Sancho having, by the command of the Duchess, seated himself upon a low stool, is saying, “Now, madam, that I am sure that nobody but the company present hears us, I will answer without fear or emotion to all you have asked and to all you shall ask me; and the first thing I tell you is that I take my master, Don Quixote, for a downright madman.”  The original picture is in the National Gallery, London.]

Leslie returned to this country in 1833 to accept the professorship of drawing at the West Point Military Academy, but remained only a few months.  After returning to London, he enjoyed a successful career until his death, May 5, 1859.  He was one of the first and most consistent admirers of Constable’s work, and wrote his life.  He also published lectures on painting, delivered at the Royal Academy, where he had been appointed lecturer in 1848.

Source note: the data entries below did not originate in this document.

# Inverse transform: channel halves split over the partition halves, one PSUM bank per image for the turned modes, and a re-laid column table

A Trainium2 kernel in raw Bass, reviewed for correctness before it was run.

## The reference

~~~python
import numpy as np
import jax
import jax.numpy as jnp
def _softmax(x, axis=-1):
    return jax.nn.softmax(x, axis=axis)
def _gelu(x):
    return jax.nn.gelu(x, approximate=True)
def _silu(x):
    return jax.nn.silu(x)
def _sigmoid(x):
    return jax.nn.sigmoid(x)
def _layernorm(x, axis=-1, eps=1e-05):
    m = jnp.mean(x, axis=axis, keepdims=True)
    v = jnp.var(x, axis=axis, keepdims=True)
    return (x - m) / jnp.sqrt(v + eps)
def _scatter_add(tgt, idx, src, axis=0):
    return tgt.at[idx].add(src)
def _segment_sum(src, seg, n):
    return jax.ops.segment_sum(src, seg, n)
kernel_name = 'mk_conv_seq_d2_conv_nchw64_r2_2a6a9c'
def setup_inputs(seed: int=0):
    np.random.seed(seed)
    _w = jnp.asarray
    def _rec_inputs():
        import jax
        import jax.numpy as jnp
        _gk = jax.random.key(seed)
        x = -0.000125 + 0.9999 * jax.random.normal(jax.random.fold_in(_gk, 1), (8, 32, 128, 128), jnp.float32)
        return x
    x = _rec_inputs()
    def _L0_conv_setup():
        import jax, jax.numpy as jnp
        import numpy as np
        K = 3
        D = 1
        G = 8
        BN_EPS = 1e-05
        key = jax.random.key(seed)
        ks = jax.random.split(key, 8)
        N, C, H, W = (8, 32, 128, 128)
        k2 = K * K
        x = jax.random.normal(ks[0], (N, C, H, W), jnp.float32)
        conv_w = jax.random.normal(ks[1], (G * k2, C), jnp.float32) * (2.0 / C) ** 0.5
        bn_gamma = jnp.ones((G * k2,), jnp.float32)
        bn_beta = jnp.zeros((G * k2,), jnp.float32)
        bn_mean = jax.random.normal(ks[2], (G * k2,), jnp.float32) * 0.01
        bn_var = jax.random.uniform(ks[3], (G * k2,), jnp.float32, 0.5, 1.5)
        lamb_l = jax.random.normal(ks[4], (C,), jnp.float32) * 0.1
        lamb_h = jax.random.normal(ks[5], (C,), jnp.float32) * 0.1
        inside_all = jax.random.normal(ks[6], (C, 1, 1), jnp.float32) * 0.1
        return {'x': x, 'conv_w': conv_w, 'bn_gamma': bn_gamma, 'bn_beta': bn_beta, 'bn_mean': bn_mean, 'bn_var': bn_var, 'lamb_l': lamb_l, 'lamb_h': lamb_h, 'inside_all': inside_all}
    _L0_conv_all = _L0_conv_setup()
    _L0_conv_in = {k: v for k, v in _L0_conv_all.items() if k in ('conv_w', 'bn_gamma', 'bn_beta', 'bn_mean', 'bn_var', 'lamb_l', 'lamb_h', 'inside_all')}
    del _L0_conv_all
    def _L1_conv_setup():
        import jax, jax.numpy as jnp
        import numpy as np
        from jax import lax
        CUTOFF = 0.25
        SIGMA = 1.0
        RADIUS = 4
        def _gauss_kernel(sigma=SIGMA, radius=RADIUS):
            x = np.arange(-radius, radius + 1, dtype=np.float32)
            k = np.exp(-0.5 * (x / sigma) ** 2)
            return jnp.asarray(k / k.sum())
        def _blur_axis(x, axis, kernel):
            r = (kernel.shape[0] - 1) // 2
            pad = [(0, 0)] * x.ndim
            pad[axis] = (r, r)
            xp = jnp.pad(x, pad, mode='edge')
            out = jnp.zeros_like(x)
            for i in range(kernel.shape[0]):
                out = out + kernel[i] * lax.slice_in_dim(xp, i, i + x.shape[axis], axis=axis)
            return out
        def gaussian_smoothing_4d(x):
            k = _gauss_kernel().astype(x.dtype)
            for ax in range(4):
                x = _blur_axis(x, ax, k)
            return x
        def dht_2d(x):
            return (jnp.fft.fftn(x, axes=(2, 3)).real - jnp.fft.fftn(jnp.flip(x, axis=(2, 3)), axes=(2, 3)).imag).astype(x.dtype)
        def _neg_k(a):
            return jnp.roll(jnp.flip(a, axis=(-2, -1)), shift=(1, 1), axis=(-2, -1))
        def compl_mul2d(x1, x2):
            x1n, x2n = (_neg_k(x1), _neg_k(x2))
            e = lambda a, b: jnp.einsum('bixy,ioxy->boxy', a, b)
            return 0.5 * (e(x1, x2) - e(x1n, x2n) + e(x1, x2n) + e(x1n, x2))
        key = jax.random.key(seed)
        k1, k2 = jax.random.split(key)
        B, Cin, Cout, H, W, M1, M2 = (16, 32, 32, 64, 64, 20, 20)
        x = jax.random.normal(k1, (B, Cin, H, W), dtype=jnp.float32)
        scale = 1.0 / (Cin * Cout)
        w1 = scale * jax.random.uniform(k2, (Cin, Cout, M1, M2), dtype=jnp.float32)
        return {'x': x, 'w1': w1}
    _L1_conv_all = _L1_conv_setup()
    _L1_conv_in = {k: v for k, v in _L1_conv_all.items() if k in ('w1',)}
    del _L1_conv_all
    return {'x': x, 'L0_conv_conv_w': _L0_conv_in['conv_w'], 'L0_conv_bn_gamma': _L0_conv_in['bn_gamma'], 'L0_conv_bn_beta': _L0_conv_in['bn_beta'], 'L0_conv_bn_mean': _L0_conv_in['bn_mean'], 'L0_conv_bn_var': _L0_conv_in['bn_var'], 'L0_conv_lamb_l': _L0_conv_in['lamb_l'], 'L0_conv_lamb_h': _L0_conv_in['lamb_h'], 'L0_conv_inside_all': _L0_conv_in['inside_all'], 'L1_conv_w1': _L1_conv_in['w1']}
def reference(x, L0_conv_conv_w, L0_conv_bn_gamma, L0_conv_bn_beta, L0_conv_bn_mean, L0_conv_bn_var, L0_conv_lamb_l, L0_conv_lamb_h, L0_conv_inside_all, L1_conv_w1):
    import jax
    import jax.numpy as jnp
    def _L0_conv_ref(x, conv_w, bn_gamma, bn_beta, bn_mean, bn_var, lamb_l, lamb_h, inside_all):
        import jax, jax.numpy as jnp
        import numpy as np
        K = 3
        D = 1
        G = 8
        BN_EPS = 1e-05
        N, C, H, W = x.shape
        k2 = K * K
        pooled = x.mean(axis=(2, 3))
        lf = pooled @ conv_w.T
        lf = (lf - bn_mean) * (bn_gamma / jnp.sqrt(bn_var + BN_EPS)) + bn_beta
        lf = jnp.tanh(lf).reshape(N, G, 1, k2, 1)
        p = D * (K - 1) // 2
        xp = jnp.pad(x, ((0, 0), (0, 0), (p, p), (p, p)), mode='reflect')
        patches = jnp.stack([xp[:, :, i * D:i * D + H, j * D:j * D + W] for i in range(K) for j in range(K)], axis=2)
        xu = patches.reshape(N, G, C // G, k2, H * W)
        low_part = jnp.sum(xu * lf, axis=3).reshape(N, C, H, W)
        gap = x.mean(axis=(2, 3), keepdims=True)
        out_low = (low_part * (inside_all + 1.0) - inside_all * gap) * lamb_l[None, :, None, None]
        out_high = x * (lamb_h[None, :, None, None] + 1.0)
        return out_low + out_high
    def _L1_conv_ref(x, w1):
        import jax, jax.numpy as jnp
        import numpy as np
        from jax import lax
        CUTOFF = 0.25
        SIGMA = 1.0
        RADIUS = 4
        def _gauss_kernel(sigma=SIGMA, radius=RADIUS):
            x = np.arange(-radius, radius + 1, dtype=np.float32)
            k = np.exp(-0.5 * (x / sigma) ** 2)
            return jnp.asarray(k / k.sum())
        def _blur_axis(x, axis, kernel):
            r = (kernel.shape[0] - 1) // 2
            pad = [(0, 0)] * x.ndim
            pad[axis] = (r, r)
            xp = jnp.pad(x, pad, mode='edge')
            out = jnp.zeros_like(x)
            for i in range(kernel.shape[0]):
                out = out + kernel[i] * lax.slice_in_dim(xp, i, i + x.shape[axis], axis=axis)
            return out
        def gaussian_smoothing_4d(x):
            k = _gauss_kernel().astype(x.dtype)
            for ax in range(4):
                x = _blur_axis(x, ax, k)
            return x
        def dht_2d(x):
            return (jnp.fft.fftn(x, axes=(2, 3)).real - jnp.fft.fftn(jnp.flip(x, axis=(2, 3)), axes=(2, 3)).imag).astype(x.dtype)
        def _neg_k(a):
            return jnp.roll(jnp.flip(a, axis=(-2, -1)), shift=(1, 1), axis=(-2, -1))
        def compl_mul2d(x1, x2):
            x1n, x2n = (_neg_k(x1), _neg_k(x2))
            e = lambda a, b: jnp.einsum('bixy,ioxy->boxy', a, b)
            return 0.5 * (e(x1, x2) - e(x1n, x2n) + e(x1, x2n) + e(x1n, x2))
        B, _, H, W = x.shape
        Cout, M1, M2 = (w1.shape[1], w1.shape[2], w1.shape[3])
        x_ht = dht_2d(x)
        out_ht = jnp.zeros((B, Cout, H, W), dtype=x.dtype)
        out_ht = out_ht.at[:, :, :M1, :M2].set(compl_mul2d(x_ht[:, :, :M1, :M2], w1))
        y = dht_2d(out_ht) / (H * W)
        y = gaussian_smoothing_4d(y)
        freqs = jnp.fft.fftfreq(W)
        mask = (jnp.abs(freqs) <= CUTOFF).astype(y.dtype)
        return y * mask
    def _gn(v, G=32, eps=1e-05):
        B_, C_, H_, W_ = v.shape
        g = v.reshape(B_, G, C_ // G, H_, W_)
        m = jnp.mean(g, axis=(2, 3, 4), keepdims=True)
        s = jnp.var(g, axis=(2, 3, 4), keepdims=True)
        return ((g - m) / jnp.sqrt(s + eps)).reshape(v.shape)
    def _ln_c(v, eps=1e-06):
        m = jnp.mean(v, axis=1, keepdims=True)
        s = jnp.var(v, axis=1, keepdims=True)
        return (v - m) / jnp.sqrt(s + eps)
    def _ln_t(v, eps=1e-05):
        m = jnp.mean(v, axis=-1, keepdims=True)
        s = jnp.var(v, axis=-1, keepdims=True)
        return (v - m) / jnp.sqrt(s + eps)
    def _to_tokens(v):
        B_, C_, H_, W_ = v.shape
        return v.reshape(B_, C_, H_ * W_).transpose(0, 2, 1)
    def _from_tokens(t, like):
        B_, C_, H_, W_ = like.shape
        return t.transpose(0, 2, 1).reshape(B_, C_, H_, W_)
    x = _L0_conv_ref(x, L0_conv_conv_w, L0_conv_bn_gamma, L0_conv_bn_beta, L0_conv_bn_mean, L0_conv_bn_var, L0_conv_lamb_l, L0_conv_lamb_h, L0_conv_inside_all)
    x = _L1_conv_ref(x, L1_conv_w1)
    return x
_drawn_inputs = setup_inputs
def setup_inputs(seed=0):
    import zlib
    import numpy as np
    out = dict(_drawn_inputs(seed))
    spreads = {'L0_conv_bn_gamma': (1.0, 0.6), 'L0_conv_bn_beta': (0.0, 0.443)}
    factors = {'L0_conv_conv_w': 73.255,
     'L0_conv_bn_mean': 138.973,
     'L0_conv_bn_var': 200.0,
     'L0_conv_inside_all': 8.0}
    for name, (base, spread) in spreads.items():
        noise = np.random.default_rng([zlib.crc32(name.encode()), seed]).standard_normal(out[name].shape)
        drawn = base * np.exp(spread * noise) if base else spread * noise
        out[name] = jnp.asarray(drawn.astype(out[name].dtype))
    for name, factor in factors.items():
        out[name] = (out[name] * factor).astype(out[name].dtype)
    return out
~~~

The consideration of the two men whose portraits face each other here, and who stood thus opposed, during their lives, as the leaders of all that constituted art in their time and country, takes us back to France.  Frequent returns of this character will be necessary in the course of these papers; for, without undue prejudice in favor of the French, it must be said that they alone have through the century maintained a consistent attitude in regard to art.  Other countries have from time to time encouraged painting, with as frequent lapses of interest or lack of men who could legitimately inspire interest.  Although transplanted bodily from Italy to France, in the time of Francis the First, art had taken so firm a root by the commencement of this century that, as we have seen, it grew and flourished though watered by the red blood of revolution.  As a national institution, following the prescribed rules of the Academy, it has, of course, met with frequent assaults at the hands of men for whom prescribed academic law was as naught in comparison with the higher law of genius.  In 1819 such a man appeared, with a picture which violated the unwritten law formulated by David:  “Look in your Plutarch and paint!”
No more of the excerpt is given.